Венецианский эликсир - Мишель Ловрик 13 стр.


Этот человек стоит очень близко к актрисе, он почти дышит ей в затылок. Он почти не смотрит на покойника. Когда его взгляд останавливается на гробе, на его лице читается удивление. Он глядит только на женщину.

Только убийца мог бы пялиться на женщину в присутствии результата своей работы. У него такой грязный взгляд, что, если его бросить об стену, он к ней прилипнет.

Возможно, этот человек прибыл в Лондон с миссией мучить самого Валентина! Он убил Тома и теперь хочет погубить женщину, которая похитила его сердце? Возможно, он так пристально смотрит на Мимосину, чтобы запомнить ее. Тогда в каком-нибудь темном переулке ему будет легче ее настичь.

Валентин скатывается по лестнице в зал и видит, что люди покидают помещение. Они оттеснили его людей и выбили двери на улицу. Итальянец исчез в толпе. Остался только Диззом, склонившийся над трупом, и Мимосина, замершая на месте, уставившаяся в одну точку где-то над крышкой гроба.

Валентин весь горит. Из-за большого количества людей температура в помещении сильно поднялась. Приготовленные закуски уже начали издавать подозрительный запах. Устрицы и вино, казалось, хотели присоединиться к Тому в акте отвратительного разложения.

Когда он заходит в зал, актриса уже лихорадочно мямлит извинения. Она не хотела вмешиваться, она ничего не знала, как только она могла так поступить с ним? Он перебивает каждую ее фразу восклицаниями.

- Конечно, тебе не стоит извиняться! Конечно, пожалуйста, - глупо говорит он. Они продолжают вести этот нелепый разговор еще несколько минут, а потом резко замолкают.

Он заключает ее в объятия, целует глаза, волосы, уши. Ему все равно, если кто-нибудь видит их вместе. Он подзывает экипаж, не отрывая взгляда от актрисы. Его древний ирландский тезка Валентин Грейтрейкс, говорят, умел лечить золотуху наложением рук. Теперь же Валентин Грейтрейкс использует пальцы, чтобы отогнать страх от души Мимосины Дольчеццы.
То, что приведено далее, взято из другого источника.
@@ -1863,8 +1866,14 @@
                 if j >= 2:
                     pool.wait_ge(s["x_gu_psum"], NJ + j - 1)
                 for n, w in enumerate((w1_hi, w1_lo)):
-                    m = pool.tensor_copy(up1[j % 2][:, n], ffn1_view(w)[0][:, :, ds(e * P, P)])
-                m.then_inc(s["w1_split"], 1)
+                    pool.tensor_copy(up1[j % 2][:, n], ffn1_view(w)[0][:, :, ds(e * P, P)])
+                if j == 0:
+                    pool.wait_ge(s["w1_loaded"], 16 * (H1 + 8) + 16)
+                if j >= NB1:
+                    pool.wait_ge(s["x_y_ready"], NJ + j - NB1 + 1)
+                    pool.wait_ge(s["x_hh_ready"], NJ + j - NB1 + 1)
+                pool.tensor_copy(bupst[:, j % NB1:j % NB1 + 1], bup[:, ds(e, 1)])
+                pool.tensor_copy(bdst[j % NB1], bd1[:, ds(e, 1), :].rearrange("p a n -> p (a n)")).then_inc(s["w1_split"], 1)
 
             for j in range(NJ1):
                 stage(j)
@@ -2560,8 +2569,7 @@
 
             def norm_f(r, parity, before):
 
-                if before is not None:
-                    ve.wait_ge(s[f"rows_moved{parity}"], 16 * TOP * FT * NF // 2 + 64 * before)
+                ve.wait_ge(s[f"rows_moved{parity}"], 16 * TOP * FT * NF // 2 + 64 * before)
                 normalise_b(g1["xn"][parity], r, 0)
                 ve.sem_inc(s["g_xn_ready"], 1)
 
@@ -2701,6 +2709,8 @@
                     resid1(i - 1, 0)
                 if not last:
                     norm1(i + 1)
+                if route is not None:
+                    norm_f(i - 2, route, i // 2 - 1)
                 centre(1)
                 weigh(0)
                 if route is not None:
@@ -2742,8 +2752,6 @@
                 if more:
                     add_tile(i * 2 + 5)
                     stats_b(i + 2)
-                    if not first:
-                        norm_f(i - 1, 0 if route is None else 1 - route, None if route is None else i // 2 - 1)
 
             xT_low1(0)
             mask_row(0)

Он везет ее домой, крепко прижимая к груди. Он думает, что может утопить память о ее измене в океане чувств к ней. Но на лестнице его ждет жестокое напоминание. Они проходят мимо кучи газет, пестреющих заголовками о гибели лорда Стинтлея. В этой куче лежат газеты всех издательских домов Лондона, словно все они были одержимы этим преступлением. Он спешит убраться подальше от мерзких бумажек, морщась от шелеста листков, потревоженных пышными юбками Мимосины.

Вернувшись в свои оскверненные комнаты, она извиняется и выходит, чтобы привести себя в порядок. Валентин же не может оторвать взгляда от ее позолоченного венецианского зеркала. Как жаль, что зеркала не ведут дневников, которые можно было бы взять в руки и полистать ради интереса. Он сдерживает дыхание, боясь ощутить в воздухе аромат чужого мужчины. И вот она появляется в дверях позади него. Она должна прикоснуться к нему, уничтожить все сомнения. Но нет, она стоит неподвижно, причиняя ему невыносимые страдания.
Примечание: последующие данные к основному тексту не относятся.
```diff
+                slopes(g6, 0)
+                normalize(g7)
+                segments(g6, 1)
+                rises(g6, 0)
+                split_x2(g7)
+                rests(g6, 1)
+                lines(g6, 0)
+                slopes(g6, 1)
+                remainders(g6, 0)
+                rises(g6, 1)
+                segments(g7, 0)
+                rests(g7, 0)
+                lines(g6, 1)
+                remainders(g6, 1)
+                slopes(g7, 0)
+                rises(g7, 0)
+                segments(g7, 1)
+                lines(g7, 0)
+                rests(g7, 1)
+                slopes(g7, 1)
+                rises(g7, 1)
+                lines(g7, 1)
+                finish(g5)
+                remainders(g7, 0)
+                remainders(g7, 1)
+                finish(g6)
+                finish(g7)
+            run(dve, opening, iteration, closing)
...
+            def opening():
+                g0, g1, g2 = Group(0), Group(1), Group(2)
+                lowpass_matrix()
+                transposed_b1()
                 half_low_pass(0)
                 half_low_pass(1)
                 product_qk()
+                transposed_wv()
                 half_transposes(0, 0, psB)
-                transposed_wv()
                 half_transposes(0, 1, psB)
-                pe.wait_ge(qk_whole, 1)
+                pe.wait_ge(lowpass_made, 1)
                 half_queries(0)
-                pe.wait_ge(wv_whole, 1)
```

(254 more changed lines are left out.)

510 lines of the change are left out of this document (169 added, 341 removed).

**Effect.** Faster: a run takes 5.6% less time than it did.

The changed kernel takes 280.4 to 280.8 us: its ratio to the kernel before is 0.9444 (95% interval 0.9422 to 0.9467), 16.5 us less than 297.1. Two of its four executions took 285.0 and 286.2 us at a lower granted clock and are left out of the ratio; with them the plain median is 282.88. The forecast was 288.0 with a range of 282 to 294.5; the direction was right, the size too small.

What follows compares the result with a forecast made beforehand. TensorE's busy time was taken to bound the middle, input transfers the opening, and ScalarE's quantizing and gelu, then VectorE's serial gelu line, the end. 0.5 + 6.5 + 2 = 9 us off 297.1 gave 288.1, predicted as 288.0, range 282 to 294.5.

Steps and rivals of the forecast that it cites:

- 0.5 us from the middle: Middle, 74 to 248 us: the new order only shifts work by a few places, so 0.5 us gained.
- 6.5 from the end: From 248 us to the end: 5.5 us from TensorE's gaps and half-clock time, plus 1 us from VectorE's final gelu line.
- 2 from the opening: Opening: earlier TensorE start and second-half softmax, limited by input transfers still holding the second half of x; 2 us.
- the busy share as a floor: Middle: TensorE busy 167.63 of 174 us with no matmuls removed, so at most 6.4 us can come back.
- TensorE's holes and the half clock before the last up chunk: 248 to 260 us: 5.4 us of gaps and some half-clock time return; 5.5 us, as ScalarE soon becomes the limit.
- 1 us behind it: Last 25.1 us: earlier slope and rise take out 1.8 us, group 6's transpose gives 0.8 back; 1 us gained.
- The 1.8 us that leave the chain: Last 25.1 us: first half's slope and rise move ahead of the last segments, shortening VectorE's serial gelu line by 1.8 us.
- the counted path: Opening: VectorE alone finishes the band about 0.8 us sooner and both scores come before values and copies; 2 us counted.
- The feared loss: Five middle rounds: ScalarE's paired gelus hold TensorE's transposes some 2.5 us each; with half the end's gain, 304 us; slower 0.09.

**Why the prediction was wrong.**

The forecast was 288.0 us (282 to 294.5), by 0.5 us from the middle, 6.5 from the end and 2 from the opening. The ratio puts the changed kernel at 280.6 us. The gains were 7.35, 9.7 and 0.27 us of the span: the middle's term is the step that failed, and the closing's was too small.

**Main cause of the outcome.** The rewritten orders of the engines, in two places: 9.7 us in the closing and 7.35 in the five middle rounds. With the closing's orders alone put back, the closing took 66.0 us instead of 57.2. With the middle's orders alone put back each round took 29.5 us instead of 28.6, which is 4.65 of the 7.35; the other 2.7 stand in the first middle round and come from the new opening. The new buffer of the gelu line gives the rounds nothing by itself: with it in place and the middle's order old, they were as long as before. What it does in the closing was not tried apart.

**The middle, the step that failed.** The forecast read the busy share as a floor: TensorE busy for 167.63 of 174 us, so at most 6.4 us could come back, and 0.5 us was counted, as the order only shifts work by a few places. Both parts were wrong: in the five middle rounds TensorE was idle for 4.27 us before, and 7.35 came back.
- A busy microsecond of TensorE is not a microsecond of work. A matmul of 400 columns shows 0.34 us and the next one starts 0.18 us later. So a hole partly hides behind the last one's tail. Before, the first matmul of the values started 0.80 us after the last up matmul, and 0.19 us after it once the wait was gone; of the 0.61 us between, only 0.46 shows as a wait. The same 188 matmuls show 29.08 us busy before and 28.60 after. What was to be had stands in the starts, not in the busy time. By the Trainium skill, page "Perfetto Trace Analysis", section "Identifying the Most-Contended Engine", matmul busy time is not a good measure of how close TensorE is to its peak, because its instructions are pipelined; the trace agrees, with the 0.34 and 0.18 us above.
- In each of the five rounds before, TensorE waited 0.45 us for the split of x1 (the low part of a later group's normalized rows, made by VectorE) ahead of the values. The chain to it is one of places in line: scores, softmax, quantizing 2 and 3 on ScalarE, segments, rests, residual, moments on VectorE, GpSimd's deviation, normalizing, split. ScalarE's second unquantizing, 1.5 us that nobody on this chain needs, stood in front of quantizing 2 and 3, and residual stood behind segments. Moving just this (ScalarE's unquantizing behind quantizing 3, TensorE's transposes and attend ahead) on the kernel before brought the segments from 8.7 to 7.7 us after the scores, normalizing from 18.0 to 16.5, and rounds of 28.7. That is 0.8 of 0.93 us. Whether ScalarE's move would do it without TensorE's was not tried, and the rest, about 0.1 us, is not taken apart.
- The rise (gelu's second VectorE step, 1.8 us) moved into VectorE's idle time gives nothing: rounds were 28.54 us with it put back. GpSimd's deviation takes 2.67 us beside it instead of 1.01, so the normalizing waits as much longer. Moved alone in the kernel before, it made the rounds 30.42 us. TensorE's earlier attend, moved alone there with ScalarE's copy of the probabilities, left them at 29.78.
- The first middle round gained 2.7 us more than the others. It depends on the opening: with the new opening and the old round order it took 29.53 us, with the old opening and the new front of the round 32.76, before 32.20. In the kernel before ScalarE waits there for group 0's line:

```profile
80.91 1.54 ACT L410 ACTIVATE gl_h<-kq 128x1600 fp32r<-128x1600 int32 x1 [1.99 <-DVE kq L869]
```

Он не поворачивает к ней гудящую голову, встречая ее взгляд в зеркале. Зеркало затуманено, пьяно от ферментированной плесени. Она привезла его сюда из Венеции, чтобы искажать все с помощью тайн и загадок. Он ненавидит это зеркало.
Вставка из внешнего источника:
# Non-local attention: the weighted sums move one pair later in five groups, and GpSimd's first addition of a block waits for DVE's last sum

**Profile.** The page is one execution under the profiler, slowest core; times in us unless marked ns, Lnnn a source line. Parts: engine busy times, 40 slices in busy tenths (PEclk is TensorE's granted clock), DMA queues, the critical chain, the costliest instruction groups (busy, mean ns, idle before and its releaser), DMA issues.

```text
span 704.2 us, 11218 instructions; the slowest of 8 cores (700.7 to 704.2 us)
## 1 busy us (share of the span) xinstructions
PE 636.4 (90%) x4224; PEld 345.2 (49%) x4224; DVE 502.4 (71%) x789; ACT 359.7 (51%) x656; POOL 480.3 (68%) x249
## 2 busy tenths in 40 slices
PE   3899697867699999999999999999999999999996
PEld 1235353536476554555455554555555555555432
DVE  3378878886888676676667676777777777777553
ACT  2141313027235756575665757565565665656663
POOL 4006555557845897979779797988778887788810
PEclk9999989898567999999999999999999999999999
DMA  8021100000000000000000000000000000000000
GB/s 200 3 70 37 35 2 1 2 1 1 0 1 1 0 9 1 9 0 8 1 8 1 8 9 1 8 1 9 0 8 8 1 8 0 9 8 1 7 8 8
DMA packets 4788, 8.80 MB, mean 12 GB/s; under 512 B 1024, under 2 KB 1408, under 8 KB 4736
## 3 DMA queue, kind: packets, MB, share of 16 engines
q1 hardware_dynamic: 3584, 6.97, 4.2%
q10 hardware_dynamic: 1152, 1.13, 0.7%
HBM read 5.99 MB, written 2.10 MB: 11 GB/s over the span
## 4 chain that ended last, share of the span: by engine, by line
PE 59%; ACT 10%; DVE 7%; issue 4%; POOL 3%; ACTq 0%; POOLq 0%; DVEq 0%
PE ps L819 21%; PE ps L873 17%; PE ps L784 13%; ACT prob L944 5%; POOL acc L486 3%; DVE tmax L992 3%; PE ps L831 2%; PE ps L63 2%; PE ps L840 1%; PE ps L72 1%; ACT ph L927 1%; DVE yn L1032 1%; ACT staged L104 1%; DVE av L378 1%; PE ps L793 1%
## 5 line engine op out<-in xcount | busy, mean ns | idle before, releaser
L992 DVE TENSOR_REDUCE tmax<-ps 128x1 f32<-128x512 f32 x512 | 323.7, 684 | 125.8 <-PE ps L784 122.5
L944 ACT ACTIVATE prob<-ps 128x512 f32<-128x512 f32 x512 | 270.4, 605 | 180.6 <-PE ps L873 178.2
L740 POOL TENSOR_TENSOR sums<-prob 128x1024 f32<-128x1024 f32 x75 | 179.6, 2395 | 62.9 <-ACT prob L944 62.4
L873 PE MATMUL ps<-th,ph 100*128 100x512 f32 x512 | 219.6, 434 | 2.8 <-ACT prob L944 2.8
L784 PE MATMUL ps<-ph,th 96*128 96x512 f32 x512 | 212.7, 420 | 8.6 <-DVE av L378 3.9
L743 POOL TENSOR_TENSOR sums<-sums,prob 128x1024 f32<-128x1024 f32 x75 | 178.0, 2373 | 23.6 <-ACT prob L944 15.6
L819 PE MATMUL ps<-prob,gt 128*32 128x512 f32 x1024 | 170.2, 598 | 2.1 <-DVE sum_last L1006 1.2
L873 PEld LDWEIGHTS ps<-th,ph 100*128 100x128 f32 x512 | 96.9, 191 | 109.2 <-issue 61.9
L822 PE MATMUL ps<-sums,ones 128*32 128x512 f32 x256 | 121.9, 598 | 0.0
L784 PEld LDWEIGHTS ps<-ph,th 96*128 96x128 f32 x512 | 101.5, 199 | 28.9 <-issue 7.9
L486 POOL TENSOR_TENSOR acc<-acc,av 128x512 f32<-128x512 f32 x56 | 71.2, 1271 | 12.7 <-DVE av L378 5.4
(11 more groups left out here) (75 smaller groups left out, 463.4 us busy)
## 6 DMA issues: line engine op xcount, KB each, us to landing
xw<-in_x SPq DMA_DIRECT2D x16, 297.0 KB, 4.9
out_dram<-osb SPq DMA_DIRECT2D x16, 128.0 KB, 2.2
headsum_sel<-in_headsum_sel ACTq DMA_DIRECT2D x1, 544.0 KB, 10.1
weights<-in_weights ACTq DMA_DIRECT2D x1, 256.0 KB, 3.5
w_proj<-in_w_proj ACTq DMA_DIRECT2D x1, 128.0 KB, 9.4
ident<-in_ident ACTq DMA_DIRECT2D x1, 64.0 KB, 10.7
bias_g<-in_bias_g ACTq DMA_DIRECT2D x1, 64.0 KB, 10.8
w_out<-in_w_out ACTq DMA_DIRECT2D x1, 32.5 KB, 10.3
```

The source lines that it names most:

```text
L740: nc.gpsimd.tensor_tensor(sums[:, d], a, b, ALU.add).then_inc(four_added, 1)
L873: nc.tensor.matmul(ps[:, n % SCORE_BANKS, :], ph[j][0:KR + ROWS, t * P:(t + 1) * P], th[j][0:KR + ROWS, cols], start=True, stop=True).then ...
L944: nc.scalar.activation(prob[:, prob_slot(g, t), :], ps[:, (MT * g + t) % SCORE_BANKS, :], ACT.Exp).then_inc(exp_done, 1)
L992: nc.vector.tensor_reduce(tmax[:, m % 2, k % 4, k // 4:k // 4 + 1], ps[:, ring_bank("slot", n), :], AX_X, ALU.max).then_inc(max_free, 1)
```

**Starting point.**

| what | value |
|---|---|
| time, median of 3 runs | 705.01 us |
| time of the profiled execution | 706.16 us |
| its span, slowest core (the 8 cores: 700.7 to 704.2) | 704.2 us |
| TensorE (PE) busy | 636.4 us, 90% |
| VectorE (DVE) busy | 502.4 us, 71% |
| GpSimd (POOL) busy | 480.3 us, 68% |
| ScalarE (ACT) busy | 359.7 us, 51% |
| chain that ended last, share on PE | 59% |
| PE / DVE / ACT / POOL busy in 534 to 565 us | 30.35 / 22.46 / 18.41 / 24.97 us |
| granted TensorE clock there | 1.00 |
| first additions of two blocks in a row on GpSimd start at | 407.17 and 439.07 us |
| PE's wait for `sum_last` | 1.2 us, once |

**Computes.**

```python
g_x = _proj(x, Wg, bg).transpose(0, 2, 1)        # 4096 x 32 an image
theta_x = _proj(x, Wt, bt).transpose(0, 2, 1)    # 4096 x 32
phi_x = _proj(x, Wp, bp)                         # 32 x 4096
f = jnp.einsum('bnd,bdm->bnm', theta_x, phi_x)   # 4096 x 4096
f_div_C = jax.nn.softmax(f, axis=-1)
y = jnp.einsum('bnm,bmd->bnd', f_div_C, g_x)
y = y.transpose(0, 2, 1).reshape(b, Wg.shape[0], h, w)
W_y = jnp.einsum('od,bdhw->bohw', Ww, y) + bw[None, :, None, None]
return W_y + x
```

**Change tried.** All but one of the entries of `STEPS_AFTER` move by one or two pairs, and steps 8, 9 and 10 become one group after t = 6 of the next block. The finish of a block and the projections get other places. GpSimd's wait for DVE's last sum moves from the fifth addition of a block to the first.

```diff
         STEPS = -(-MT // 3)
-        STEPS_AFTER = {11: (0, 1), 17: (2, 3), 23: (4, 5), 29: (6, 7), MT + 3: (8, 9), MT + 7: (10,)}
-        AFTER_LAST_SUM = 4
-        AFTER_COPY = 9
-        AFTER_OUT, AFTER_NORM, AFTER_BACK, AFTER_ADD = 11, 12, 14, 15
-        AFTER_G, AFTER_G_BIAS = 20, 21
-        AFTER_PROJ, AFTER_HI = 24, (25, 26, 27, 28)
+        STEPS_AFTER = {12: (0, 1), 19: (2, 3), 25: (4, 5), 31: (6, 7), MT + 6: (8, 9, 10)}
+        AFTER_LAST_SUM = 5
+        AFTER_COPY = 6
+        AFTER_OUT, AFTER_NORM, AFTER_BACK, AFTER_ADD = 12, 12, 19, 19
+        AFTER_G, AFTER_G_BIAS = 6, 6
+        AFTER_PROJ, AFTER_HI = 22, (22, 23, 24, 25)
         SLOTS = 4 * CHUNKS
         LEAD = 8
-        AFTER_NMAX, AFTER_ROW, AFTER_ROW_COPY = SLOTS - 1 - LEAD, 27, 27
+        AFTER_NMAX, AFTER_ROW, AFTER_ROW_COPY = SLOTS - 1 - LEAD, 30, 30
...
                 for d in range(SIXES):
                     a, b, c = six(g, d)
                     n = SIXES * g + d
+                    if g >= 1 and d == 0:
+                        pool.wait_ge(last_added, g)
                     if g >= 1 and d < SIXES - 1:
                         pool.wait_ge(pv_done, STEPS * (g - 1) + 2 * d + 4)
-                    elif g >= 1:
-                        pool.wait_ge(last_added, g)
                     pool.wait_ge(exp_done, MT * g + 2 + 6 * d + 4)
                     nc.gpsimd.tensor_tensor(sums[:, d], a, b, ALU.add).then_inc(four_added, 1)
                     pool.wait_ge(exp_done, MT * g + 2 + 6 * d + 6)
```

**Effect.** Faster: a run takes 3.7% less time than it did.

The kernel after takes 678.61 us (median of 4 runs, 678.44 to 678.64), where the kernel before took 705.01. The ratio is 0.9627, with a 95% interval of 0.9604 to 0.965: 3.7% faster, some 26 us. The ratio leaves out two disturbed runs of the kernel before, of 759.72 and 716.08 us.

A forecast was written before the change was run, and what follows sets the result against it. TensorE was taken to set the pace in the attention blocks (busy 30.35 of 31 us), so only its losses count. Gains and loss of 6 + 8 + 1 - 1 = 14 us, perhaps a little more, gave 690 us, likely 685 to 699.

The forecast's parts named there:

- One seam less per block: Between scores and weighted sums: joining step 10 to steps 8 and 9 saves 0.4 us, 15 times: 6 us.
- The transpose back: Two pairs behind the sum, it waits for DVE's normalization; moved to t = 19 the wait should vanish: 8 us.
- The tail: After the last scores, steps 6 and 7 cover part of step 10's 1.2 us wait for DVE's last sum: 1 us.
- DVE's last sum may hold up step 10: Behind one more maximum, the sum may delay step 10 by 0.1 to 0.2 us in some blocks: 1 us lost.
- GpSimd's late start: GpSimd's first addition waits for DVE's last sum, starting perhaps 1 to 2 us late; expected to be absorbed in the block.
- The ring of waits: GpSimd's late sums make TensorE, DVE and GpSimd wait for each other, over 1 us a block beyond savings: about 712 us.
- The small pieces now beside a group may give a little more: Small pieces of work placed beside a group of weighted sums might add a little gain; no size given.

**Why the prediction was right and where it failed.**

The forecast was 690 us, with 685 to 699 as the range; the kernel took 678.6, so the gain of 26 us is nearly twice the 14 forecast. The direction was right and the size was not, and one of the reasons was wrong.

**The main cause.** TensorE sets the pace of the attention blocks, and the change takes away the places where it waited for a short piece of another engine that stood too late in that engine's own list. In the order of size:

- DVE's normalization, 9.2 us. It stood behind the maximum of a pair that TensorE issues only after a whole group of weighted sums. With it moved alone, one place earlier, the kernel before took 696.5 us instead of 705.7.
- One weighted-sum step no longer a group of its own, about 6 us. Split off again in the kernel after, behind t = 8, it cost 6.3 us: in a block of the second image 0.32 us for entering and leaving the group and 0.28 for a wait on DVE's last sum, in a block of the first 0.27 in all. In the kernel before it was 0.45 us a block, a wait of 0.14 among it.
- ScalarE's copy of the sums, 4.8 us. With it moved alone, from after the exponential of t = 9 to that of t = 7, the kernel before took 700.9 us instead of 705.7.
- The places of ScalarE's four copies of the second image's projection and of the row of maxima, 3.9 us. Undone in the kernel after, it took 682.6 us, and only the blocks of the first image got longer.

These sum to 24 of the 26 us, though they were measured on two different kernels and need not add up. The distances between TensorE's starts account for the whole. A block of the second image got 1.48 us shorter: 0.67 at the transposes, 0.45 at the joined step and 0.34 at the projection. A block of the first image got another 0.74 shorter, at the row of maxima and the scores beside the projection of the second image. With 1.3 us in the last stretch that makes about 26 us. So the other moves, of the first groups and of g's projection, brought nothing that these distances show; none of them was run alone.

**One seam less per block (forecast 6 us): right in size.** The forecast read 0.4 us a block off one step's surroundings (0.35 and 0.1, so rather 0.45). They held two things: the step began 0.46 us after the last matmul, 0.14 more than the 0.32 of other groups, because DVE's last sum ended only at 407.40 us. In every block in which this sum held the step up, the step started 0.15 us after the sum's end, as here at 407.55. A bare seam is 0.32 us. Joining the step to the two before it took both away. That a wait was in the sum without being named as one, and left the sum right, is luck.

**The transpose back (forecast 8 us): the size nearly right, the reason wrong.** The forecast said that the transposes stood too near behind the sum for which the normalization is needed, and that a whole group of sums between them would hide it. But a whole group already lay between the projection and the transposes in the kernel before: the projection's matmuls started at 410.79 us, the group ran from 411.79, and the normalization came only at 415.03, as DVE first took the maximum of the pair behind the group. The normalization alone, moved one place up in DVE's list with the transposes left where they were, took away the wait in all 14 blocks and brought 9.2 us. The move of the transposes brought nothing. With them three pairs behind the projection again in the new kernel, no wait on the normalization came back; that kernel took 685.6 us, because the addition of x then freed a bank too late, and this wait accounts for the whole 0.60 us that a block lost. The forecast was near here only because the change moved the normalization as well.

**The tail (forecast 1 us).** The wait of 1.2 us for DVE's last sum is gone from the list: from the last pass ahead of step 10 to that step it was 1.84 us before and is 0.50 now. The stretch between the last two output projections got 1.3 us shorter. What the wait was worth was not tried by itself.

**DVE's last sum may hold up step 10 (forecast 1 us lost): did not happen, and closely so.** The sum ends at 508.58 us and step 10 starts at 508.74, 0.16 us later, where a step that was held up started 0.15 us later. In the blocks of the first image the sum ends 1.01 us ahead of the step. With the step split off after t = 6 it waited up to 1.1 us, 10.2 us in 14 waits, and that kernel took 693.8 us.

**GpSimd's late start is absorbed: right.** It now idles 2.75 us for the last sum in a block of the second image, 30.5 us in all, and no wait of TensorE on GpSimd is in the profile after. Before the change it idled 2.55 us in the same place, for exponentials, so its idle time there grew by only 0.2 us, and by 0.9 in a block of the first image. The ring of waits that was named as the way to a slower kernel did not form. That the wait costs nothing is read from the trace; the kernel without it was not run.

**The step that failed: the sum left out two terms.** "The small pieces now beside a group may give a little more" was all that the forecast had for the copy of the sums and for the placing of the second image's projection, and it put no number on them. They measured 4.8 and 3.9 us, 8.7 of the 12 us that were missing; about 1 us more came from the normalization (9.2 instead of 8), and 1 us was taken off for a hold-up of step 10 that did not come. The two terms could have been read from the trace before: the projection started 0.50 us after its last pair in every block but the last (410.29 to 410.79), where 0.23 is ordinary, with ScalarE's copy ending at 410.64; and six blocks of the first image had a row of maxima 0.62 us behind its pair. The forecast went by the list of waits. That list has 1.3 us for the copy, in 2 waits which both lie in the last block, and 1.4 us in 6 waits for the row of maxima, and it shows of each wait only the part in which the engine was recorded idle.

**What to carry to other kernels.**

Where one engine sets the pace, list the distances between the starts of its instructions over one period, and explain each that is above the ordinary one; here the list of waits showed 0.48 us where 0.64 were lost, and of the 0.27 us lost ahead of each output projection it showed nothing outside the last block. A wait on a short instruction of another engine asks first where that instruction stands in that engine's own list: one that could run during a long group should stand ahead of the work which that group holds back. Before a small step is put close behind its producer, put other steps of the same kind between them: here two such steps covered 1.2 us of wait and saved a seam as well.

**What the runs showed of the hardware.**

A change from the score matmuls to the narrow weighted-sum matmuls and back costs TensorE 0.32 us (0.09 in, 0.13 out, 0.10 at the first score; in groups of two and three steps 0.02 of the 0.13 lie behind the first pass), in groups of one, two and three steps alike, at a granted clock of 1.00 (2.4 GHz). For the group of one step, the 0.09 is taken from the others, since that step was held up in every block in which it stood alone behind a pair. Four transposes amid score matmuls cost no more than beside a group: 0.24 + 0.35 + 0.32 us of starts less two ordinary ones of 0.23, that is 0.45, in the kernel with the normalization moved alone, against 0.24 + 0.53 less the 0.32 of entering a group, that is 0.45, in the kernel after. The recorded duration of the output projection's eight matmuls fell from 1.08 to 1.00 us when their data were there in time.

Оно просто истекает образами, запечатленными в его глубинах.

Он не может держать этот вопрос в себе, потому отправляется окольным путем, словно ему все равно:

- Ты знакома с этим парнем, которого убили?

Слова перекатываются во рту, словно пригоршня мелких монет, вызывая горечь. Валентин едва удерживается, чтобы не добавить: этим заносчивым благородным хлыщом.

В зеркале ее лицо не выражает ровным счетом ничего.

- Ты читала об этом? Разве не твои газеты лежали там, на полу возле лестницы?

- Какой лестницы?

- Твоей лестницы, - отвечает он, - лестницы, ведущей в твои комнаты.

Она ничего не говорит. С чего бы ей отвечать? Она трясет головой, соглашаясь со всем, что говорит. Она перечисляет, утверждая очевидные вещи.

Валентин чувствует, как волосы шевелятся у него на голове, а внутри все холодеет, когда образ Стинтлея следует за ними в спальню. Они ложатся, и зеркало становится свидетелем разнузданной сцены любви.

Несмотря на удовольствие, Валентин понимает, что чего-то утраченного уже не вернуть никогда.

Несмотря на это, он не выпускает ее из объятий весь день и всю ночь, ни на секунду не сомкнув глаз. Он боится, что ему привидится истекающее кровью тело мертвого Тома или бледное, перекошенное лицо Стинтлея, голова которого красуется на трости.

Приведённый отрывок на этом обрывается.